[Task prompt]
The line with "for half, (t0, t1)", the line with "src = bass.AP(x_rows.tensor, m", and all lines between them in the material below: return these exactly, and no others.

[Provided material]
========================================
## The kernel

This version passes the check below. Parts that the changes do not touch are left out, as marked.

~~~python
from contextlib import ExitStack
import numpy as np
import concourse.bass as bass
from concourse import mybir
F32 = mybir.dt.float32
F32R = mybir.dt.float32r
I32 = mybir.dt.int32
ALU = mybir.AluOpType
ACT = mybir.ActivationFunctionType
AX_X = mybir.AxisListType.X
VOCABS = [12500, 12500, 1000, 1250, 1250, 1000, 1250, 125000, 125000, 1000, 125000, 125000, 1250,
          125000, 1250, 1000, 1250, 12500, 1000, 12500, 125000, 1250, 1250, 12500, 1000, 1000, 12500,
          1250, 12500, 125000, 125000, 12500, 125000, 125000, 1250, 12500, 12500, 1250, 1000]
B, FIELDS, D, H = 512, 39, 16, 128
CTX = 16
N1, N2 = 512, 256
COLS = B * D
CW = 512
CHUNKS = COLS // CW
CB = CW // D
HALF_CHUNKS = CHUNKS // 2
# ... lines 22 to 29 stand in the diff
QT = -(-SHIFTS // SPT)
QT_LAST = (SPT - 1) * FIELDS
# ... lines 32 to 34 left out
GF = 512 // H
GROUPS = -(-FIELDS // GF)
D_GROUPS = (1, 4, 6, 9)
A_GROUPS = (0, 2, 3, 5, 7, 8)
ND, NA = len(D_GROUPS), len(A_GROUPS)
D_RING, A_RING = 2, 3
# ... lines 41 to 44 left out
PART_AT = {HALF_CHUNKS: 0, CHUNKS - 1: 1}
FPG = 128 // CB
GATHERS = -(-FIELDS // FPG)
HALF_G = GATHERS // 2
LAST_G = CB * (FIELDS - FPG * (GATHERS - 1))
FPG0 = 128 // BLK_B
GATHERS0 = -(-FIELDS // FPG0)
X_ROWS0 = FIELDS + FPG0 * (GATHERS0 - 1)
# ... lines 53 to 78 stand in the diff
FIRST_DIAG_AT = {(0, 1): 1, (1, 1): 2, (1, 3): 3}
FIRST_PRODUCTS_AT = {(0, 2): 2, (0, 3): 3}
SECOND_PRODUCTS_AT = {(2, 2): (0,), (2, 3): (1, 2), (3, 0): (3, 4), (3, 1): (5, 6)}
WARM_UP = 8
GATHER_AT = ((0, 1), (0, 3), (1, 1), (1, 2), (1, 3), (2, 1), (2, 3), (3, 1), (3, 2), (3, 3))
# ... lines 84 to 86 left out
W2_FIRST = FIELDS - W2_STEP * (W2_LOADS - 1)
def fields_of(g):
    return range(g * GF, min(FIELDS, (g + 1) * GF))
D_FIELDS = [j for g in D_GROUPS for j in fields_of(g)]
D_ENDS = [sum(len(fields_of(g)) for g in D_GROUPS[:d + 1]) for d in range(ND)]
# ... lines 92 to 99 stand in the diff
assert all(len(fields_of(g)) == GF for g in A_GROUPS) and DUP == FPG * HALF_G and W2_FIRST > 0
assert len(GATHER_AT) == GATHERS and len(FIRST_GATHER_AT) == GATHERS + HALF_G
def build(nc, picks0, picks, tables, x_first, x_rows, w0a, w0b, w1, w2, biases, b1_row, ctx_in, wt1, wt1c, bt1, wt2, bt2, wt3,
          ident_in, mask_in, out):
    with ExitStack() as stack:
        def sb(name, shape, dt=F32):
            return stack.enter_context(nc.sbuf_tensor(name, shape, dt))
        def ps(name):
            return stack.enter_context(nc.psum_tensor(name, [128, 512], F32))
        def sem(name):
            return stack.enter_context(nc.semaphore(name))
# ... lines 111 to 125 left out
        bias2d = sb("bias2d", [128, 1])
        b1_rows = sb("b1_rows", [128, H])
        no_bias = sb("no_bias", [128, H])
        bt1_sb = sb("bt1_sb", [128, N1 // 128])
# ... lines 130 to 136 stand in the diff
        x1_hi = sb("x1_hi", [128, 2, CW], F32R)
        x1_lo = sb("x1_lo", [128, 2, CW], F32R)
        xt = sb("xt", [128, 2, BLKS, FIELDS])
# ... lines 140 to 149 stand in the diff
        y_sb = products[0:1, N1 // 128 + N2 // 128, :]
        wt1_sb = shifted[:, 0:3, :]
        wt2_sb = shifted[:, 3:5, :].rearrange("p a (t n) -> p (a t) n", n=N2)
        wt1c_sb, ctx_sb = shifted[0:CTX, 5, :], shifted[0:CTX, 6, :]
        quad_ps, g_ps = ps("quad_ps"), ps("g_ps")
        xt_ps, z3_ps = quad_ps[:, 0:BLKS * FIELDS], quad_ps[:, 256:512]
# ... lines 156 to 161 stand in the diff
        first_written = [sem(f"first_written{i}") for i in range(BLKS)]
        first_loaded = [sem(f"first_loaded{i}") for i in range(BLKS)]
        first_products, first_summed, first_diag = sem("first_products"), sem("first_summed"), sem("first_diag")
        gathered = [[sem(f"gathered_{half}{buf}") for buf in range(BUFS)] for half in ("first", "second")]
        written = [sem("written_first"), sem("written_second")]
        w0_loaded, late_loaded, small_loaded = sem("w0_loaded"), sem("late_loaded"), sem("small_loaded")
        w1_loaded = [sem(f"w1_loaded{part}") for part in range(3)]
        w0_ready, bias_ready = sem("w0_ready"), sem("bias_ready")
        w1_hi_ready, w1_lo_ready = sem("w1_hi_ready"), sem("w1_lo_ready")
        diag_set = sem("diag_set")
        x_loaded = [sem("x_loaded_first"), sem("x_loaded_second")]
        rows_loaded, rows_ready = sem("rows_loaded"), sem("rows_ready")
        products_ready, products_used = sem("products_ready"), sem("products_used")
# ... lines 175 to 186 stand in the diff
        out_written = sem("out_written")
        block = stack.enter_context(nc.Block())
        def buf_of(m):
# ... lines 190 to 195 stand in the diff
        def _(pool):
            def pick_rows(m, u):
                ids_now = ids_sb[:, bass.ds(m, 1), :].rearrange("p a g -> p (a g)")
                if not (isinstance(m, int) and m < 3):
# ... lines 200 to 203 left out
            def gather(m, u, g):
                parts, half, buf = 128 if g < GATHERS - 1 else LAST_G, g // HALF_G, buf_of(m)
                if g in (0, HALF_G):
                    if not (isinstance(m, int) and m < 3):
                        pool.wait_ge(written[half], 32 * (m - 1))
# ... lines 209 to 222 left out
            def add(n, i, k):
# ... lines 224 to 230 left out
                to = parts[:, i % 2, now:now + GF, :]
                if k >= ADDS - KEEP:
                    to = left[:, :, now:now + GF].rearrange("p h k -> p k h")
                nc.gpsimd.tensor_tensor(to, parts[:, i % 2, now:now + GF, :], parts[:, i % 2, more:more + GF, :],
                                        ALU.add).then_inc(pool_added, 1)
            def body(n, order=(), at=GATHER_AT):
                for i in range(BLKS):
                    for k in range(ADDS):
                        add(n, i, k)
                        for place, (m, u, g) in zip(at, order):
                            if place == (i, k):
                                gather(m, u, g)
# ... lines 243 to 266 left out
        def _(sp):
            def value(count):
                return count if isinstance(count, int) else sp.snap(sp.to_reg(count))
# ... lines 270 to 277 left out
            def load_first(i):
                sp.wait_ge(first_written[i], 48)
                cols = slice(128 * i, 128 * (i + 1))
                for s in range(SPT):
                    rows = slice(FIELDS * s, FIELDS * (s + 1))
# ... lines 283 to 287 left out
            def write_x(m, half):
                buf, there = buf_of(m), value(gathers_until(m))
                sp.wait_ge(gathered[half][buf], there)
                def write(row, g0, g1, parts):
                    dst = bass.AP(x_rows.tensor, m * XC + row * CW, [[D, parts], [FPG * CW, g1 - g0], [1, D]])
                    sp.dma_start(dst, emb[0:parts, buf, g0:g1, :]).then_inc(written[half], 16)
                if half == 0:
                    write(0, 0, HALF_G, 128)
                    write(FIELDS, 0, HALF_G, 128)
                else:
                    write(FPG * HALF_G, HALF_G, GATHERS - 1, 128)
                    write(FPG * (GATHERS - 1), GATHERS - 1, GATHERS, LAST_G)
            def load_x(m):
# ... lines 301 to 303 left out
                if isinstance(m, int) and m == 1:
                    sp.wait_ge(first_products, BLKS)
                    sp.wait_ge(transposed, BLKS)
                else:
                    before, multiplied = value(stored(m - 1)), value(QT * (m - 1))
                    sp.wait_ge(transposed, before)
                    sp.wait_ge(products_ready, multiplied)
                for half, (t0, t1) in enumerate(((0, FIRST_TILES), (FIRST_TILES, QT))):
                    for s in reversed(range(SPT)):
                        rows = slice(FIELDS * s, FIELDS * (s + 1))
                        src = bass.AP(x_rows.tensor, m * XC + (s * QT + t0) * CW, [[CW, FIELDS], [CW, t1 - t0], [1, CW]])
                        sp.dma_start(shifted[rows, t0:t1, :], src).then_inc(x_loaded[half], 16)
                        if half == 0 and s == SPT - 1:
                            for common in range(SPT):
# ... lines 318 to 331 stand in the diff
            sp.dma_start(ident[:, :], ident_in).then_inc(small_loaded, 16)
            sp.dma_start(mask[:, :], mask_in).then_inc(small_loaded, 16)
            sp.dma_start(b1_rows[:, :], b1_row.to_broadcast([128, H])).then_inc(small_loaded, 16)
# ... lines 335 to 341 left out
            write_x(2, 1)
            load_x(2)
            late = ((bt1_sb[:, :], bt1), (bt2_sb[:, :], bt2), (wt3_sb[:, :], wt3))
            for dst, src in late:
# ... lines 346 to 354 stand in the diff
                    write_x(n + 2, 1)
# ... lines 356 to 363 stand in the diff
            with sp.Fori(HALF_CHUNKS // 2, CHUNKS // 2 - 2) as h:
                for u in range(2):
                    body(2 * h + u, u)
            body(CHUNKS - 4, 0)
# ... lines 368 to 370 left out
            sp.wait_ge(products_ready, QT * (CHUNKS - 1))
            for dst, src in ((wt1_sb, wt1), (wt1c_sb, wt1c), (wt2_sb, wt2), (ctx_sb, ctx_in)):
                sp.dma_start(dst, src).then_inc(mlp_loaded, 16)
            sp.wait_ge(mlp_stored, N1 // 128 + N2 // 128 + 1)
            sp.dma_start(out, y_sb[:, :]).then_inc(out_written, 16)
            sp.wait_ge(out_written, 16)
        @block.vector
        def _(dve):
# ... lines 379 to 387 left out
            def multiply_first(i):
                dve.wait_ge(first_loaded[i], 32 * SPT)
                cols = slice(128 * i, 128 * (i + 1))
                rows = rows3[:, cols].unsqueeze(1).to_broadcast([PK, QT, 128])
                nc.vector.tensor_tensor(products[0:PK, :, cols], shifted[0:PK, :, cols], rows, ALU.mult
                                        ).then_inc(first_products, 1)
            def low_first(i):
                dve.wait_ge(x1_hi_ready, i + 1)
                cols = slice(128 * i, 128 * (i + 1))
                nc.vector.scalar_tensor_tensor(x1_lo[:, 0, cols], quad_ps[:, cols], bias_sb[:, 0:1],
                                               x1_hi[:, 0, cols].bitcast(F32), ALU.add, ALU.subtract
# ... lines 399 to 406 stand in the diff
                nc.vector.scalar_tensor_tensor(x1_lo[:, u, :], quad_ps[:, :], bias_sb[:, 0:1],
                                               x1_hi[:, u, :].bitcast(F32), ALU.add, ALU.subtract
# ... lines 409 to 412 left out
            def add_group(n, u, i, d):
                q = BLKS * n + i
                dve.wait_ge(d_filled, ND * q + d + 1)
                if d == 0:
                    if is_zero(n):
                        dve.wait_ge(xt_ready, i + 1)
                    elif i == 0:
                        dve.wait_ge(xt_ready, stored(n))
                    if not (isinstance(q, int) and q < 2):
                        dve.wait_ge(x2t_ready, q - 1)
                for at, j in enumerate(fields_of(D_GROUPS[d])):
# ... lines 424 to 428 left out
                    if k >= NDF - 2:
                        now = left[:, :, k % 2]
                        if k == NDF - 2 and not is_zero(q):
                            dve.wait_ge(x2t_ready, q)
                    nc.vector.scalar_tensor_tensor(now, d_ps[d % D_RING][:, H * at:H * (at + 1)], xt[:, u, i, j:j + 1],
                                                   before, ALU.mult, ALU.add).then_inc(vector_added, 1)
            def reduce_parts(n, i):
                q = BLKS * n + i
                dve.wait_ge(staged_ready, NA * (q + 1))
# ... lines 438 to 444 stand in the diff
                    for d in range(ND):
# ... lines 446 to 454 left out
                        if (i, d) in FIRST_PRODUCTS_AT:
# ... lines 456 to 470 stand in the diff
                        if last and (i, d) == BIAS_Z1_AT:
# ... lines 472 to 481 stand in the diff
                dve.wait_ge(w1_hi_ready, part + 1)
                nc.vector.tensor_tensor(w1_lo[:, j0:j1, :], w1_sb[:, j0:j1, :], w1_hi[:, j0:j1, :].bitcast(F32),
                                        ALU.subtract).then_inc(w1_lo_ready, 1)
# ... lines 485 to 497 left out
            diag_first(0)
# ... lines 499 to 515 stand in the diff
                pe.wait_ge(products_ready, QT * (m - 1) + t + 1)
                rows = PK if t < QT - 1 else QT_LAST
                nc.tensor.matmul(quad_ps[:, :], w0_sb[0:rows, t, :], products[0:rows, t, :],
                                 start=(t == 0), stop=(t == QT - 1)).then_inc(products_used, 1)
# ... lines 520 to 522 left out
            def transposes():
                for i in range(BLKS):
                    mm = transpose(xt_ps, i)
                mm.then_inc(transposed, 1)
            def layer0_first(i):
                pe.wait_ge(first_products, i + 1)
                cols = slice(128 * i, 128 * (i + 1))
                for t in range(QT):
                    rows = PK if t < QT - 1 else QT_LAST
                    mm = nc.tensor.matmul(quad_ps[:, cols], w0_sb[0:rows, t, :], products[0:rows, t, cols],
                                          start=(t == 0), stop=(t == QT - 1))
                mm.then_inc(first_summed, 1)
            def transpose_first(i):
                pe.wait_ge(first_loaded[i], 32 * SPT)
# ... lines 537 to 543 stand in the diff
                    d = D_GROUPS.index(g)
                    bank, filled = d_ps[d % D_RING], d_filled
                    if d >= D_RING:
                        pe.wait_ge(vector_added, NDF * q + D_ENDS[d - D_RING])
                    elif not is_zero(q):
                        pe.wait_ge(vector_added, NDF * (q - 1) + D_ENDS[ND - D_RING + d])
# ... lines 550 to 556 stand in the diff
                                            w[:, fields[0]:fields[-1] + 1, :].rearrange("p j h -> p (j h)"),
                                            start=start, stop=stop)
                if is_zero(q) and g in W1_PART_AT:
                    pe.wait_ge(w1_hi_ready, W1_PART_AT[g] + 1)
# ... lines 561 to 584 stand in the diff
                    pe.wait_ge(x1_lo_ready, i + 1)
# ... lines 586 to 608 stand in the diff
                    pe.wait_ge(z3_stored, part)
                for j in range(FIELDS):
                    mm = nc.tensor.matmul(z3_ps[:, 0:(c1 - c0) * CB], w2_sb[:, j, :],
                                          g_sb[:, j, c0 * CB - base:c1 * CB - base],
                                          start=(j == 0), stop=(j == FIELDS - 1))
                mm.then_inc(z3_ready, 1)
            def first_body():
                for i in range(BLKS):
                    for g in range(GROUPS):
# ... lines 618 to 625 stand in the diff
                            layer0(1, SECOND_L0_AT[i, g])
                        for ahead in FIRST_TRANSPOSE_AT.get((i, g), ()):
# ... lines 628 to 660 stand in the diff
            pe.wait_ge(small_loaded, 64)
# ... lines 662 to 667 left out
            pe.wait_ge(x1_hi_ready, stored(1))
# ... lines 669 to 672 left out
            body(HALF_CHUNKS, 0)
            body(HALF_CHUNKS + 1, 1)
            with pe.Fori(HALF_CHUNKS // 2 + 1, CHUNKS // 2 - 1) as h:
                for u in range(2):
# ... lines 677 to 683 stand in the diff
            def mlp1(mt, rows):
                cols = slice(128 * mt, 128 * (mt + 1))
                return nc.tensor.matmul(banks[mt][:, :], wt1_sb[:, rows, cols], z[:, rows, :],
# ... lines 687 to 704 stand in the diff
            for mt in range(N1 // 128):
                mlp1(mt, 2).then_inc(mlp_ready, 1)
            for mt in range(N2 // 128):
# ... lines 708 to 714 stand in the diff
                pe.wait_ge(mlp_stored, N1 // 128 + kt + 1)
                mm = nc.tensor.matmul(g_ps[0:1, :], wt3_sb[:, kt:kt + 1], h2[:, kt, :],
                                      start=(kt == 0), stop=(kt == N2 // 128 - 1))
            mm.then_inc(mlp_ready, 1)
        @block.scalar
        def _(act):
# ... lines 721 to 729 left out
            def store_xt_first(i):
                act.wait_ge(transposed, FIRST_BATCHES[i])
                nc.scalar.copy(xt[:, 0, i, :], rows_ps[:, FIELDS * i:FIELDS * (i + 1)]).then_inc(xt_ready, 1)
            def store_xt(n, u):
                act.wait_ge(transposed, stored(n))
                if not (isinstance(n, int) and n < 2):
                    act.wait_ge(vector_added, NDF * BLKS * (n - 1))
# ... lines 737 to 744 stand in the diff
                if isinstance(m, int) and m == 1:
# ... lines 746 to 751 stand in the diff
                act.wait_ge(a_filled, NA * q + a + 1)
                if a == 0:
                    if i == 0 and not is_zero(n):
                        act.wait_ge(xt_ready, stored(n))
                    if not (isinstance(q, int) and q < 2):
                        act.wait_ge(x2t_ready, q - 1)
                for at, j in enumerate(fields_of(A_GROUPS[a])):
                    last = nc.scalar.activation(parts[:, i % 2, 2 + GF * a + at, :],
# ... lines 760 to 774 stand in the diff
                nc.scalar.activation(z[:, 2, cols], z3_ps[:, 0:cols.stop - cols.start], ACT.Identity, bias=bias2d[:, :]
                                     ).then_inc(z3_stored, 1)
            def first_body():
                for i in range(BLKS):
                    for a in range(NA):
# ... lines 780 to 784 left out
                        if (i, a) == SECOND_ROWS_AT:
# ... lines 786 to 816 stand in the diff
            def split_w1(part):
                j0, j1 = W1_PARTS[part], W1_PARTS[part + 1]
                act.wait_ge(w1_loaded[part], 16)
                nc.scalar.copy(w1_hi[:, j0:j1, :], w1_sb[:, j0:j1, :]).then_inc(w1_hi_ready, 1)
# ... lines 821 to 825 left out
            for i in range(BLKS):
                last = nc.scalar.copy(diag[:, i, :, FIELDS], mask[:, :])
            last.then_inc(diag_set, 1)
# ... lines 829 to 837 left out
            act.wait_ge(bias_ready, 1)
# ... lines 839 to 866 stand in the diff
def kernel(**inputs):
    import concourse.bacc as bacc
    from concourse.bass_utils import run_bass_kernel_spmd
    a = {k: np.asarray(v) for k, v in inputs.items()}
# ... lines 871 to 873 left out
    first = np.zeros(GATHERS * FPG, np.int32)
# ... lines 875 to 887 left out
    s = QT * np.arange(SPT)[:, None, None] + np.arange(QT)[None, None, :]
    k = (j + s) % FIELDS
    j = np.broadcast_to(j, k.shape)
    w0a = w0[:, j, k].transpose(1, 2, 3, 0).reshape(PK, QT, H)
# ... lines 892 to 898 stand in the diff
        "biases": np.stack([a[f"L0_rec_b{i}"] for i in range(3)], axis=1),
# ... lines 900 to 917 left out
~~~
========================================
[Your solution]
                for half, (t0, t1) in enumerate(((0, FIRST_TILES), (FIRST_TILES, QT))):
                    for s in reversed(range(SPT)):
                        rows = slice(FIELDS * s, FIELDS * (s + 1))
                        src = bass.AP(x_rows.tensor, m * XC + (s * QT + t0) * CW, [[CW, FIELDS], [CW, t1 - t0], [1, CW]])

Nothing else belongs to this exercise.